[Merged by Bors] - Remove ModelGen #134

devmotion · 2020-06-12T14:29:07Z

This PR removes ModelGen completely. The main motivation for it were the issues that @itsdfish and I experienced when working with multiple processes. The following MWE

using Distributed
addprocs(4)
@everywhere using DynamicPPL

@everywhere @model model() = begin end

pmap(x -> model(), 1:4)

fails intermittently

if not all of these [@model] evaluations generate same evaluator and generator functions of the same name (i.e., these var"###evaluator#253" and var"###generator#254" functions). I assume one could maybe provoke the error by defining another model first on the main process before calling @Everywhere @model ....

(copied from the discussion on Slack)

With the changes in this PR, @model model() = ... generates only a single function model on all workers, and hence there are no issues anymore with the names of the generators and evaluators. The evaluator is created as a closure inside of model, which can be serialized and deserialized properly by Julia. So far I haven't been able to reproduce the issues above with this PR.
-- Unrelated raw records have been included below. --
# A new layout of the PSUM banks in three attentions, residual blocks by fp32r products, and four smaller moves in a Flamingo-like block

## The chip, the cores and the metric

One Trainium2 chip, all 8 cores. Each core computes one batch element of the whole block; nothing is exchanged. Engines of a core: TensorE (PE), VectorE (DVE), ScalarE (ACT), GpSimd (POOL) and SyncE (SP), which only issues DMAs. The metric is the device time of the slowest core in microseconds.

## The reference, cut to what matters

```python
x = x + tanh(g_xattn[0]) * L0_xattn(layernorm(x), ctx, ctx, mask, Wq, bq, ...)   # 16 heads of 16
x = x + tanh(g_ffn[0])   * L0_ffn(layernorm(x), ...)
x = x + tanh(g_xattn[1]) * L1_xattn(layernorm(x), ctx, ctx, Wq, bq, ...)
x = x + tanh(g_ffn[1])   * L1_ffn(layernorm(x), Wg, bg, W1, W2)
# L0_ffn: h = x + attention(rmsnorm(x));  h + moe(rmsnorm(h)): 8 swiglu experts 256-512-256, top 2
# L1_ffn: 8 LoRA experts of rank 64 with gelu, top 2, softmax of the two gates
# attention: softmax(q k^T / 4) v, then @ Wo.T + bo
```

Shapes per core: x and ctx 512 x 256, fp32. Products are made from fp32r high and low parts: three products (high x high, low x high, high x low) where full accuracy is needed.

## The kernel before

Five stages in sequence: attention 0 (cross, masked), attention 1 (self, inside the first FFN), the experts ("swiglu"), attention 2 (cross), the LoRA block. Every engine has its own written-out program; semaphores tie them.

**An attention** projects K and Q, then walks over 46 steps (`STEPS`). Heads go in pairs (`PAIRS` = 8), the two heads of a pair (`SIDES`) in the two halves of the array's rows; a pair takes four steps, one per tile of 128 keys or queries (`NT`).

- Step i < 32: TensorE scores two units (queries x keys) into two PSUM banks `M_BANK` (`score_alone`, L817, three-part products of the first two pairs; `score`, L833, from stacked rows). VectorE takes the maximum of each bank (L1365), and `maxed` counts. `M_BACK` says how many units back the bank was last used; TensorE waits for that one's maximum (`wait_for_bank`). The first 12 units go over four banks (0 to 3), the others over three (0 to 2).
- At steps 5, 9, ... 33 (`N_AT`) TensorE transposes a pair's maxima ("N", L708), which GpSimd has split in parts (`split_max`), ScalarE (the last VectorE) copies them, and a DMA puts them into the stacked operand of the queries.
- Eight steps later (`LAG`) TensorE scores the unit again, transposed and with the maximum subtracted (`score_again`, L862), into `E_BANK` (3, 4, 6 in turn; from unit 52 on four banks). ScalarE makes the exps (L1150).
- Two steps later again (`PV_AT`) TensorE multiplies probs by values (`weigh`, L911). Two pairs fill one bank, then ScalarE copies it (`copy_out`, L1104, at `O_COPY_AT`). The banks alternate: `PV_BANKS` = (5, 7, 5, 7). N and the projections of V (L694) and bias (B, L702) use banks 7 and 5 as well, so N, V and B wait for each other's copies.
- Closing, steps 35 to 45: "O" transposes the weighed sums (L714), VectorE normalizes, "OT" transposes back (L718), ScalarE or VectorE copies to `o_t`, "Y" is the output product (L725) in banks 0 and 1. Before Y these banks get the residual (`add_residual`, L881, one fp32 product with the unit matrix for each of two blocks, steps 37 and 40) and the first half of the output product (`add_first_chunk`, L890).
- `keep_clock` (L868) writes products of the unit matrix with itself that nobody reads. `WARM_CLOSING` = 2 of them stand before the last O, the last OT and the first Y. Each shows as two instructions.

The only user-facing change of the removal of ModelGen (apart from that one never has to construct it, which simplifies the docs and the example @denainjs asked about) is that the logprob macro now requires to specify model = m where m = model() instead of model = model (since that's just a regular function from which the default arguments etc of the resulting model can't be extracted). It feels slightly weird that the evaluation is not based "exactly" on the specified Model instance but that the other parts of logprob modify it (which was the reason I guess for using the model generator before here), but on the other hand this weird behaviour already exists when specifying logprob with a Chains object. (BTW I'm not sure if we should actually use string macros here, maybe regular functions would be nicer.)
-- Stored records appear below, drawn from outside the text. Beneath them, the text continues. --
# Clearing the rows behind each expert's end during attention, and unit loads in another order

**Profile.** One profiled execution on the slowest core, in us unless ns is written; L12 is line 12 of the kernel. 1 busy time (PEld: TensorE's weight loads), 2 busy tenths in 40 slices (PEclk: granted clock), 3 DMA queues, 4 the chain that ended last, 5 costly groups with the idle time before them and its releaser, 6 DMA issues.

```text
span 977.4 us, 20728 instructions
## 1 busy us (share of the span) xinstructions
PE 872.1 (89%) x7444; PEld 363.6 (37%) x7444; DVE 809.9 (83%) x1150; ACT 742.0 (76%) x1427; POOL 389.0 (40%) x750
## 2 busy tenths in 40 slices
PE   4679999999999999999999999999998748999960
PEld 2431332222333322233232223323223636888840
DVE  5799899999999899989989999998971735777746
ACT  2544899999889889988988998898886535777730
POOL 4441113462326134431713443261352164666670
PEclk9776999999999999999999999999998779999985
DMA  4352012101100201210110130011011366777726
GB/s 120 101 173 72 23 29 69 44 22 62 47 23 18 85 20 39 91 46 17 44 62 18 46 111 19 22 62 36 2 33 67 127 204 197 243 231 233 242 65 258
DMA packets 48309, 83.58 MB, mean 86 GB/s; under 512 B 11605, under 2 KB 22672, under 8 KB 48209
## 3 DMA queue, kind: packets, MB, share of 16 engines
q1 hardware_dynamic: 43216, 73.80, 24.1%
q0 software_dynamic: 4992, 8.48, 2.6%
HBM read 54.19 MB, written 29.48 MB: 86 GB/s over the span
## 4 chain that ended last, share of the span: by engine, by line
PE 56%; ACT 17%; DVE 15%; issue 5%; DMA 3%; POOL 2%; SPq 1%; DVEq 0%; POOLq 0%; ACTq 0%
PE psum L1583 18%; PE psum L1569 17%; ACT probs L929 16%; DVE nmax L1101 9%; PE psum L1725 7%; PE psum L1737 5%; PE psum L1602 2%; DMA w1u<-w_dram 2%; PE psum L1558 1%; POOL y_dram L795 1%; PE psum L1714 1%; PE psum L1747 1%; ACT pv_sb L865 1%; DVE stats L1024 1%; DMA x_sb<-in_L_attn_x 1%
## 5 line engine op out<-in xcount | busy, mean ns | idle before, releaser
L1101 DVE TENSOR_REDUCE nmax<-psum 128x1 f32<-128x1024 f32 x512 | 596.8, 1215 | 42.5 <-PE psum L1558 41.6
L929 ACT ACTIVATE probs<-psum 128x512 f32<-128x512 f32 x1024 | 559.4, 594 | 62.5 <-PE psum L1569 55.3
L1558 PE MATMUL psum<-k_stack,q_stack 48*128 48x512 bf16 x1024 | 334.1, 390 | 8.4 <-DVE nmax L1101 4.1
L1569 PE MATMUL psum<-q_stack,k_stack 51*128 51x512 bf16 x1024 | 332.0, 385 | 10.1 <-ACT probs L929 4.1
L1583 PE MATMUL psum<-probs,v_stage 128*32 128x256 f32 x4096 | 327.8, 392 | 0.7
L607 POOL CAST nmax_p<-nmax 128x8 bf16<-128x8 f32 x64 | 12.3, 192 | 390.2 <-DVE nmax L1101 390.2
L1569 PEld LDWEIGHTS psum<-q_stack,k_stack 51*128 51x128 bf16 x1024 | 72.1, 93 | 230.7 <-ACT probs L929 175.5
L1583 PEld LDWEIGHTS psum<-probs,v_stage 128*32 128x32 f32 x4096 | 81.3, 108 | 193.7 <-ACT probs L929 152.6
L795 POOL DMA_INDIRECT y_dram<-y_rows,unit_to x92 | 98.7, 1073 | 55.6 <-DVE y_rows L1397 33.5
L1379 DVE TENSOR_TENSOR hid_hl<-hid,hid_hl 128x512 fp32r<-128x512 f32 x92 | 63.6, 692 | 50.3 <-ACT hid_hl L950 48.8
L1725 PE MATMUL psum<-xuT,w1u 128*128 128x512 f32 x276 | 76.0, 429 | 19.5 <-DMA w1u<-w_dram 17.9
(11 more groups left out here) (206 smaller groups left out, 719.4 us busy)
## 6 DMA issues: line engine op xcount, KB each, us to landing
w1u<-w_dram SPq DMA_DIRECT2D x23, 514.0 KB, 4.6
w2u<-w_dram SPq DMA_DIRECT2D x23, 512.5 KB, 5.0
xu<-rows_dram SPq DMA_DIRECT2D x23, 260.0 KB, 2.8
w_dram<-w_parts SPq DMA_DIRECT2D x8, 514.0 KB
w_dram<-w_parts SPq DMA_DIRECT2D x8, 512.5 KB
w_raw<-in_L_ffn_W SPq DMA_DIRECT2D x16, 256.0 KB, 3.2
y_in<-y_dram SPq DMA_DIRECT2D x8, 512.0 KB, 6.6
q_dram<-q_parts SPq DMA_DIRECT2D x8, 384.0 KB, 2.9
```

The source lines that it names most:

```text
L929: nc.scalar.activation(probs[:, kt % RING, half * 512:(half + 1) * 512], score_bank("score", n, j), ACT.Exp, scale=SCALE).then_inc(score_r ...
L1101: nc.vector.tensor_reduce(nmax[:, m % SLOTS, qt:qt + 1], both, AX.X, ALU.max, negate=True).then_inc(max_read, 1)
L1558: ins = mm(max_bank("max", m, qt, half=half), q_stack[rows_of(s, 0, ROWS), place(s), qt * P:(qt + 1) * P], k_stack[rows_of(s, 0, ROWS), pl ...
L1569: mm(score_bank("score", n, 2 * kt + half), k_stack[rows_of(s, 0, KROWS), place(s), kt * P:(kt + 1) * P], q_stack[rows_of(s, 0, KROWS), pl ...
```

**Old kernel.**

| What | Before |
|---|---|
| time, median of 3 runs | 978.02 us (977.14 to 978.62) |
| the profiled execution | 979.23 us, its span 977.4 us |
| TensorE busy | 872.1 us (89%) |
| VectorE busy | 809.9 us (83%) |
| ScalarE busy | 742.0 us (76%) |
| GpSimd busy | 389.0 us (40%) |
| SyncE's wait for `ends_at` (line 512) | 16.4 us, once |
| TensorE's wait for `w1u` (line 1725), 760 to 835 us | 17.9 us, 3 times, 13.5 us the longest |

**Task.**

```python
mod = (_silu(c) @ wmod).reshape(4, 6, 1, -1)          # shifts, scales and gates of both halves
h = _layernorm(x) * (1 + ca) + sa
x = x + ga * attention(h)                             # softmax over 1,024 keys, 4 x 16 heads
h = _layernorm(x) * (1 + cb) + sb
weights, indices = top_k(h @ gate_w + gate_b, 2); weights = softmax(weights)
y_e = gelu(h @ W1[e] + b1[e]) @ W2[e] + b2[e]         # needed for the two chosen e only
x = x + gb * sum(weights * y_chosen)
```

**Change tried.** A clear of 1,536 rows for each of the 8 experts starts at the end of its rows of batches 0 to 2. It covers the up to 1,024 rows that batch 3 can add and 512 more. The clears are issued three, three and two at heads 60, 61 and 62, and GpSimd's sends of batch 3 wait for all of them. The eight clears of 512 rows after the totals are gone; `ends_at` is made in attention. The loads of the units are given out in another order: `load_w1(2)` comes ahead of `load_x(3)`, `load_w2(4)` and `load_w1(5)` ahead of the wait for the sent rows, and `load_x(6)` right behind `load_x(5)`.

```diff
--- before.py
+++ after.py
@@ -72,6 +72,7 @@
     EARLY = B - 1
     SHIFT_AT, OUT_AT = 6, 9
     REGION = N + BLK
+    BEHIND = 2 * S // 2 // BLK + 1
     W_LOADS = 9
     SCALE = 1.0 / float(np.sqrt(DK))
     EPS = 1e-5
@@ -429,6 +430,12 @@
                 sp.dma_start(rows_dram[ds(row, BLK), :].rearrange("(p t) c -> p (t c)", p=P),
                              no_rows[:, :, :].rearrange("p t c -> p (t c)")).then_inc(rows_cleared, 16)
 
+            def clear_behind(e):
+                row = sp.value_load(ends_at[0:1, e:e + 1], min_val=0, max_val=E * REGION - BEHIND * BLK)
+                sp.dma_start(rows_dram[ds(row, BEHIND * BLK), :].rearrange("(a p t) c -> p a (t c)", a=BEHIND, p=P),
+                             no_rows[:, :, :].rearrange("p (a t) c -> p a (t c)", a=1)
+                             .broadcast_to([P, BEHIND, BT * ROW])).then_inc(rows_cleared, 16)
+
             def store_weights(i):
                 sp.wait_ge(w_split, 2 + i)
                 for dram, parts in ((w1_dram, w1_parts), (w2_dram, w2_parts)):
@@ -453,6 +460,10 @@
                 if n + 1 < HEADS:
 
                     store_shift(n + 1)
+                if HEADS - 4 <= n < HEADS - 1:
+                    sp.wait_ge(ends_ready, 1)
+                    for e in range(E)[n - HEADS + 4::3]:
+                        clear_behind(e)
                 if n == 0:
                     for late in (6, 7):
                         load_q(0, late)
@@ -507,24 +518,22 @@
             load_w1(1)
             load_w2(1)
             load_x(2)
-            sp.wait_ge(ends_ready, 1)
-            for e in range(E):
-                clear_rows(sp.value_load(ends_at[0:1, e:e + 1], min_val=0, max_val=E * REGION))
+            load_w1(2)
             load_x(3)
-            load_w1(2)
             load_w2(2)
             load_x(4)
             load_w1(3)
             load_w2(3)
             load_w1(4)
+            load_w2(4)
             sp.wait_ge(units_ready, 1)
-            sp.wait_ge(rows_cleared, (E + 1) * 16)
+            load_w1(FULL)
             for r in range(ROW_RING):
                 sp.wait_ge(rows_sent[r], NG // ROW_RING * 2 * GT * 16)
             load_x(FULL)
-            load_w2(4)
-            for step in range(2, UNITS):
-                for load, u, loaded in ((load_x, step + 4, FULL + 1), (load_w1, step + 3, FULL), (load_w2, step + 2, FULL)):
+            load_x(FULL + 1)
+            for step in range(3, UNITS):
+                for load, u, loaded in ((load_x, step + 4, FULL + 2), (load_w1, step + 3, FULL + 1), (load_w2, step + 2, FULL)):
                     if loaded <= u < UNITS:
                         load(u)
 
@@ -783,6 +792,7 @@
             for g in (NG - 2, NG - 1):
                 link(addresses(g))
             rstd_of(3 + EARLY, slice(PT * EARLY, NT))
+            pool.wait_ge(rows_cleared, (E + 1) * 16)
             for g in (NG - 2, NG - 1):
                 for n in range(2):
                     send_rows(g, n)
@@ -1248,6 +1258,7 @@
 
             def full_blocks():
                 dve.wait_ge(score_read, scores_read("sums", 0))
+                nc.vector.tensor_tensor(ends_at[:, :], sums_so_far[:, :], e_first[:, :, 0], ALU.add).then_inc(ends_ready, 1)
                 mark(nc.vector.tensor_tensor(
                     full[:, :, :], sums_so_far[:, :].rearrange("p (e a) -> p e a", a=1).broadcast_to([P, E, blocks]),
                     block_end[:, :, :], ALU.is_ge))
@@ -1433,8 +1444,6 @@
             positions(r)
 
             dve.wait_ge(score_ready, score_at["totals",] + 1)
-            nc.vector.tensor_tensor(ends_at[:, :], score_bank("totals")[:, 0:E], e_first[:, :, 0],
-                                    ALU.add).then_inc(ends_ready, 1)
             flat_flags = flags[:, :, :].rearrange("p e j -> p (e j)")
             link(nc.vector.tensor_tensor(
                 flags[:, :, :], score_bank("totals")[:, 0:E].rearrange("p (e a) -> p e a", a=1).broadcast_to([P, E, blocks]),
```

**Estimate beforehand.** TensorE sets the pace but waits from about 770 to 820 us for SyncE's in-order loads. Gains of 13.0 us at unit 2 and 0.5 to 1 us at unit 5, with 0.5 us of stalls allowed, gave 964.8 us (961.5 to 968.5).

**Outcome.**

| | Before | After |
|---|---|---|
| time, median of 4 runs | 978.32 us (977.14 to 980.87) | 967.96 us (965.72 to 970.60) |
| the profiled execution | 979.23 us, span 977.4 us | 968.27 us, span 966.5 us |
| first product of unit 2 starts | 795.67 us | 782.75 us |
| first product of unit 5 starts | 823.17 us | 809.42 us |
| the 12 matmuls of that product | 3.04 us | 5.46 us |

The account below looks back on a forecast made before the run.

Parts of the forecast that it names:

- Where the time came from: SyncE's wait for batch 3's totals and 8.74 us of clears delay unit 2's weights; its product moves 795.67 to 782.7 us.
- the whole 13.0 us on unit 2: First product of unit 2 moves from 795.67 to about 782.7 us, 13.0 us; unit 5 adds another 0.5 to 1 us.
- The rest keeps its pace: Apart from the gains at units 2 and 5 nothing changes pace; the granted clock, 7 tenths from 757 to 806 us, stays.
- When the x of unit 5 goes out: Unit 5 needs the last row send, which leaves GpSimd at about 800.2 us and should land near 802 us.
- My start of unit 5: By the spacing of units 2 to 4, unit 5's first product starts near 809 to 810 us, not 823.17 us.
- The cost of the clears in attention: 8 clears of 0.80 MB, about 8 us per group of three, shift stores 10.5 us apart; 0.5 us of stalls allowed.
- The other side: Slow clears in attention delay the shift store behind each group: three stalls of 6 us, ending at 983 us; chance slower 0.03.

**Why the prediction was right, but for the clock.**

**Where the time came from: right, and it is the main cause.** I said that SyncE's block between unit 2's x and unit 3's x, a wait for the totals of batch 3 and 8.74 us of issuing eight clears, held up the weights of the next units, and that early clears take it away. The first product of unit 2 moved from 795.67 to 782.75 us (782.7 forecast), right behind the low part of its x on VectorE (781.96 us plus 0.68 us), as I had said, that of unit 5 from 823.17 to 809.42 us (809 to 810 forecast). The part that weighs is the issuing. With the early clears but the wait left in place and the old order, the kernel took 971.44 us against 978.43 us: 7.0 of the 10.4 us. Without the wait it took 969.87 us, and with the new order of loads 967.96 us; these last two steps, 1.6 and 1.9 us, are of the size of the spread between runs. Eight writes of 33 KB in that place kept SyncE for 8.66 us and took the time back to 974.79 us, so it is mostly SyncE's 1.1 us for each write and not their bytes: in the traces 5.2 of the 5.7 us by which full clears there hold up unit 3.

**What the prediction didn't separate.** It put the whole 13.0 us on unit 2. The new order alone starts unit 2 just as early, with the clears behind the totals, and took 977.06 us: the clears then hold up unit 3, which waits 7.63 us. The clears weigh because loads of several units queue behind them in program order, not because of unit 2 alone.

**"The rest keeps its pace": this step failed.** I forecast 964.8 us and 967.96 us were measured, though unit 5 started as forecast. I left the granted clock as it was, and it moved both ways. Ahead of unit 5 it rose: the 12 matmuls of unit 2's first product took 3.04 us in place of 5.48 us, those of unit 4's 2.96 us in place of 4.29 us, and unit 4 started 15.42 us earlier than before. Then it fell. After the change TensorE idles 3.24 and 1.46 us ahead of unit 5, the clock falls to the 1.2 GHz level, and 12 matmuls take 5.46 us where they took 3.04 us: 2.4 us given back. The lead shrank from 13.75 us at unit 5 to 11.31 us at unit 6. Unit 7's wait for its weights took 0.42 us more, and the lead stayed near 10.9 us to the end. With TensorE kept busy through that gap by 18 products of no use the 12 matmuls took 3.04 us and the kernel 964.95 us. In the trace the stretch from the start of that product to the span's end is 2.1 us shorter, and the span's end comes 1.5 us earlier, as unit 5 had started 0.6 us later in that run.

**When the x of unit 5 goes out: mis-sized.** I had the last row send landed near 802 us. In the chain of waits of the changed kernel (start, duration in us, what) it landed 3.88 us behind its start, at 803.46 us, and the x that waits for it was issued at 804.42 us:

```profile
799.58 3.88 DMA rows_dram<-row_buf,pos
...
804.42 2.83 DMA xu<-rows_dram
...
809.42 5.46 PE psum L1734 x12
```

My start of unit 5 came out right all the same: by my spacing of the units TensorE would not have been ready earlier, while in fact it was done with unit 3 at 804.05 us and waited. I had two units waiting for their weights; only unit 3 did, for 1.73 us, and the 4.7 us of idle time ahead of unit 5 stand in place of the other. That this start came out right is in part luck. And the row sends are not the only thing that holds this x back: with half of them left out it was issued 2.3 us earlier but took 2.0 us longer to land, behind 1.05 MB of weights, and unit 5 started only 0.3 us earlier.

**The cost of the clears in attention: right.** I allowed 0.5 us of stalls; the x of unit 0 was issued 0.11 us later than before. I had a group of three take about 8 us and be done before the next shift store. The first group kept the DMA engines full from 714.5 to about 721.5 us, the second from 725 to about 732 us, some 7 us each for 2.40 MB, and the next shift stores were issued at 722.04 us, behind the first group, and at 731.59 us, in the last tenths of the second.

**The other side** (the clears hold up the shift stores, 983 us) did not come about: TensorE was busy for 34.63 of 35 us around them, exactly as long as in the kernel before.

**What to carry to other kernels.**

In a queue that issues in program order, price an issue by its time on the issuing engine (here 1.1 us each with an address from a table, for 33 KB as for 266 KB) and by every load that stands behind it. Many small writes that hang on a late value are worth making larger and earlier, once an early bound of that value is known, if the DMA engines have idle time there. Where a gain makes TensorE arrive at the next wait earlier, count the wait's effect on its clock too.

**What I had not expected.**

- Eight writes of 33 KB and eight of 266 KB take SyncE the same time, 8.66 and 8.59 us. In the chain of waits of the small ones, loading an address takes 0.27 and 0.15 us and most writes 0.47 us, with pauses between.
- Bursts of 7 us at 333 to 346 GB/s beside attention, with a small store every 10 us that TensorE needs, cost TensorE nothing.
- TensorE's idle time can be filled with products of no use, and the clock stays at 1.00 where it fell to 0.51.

Additionally, I assume (though haven't tested it) that getting rid of the separate evaluator and generator functions will not only simplify serialization and deserialization when working with multiple processes but also when saving models and chains (see e.g. TuringLang/Turing.jl#1091).

itsdfish · 2020-06-12T14:42:28Z

Thank you for looking into this! It looks like this change will simplify several things.

src/context_implementations.jl

phipsgabler

How cool is that! 🍰

src/model.jl

src/compiler.jl

yebai

There are some really nice improvements in this PR.

I'm not sure if we should actually use string macros here, maybe regular functions would be nicer.)

I agree the string macro is a bit strange and would be nice to consider a regular function replacement.

Additionally, I assume (though haven't tested it) that getting rid of the separate evaluator and generator functions will not only simplify serialization and deserialization when working with multiple processes but also when saving models and chains (see e.g. TuringLang/Turing.jl#1091).

Would be great to experiment with these ideas and try to tidy up the compiler API/design.

Project.toml

phipsgabler · 2020-06-24T09:39:55Z

I'm not sure if we should actually use string macros here, maybe regular functions would be nicer.)

I agree the string macro is a bit strange and would be nice to consider a regular function replacement.

I have never used it, but also wondered about that choice. We could use some kind of formula objects, like GLM does, although "formula" is a strange name and we shouldn't reuse the tilde here. And unfortunately, | binds stronger than assignment and comma, so @prob(x = 1 | y = 2) parses as (= x (= (| 1 y) 2)).

On the other hand, wouldn't something like

density(model, s = 1.0, m = 1.0, given = (;x = 1.0), chain = c)

suffice to analyze which variables go where and perform the according call?

devmotion · 2020-06-24T12:20:21Z

Regarding the precedence issue, one could use, e.g., @logprob (x = 1) | (y = 3, z = 24) which seems to parse correctly.

In fact that would be trivial to implement it seems, since it could just be lowered to the logprob function in

DynamicPPL.jl/src/prob_macro.jl

Line 24 in 275ccc8

function logprob(ex1, ex2)

. It seems the logprob"..." macro just wraps the LHS and RHS of | as tuples and then calls logprob, so it's already like the density suggestion with the model and chain being part of the RHS.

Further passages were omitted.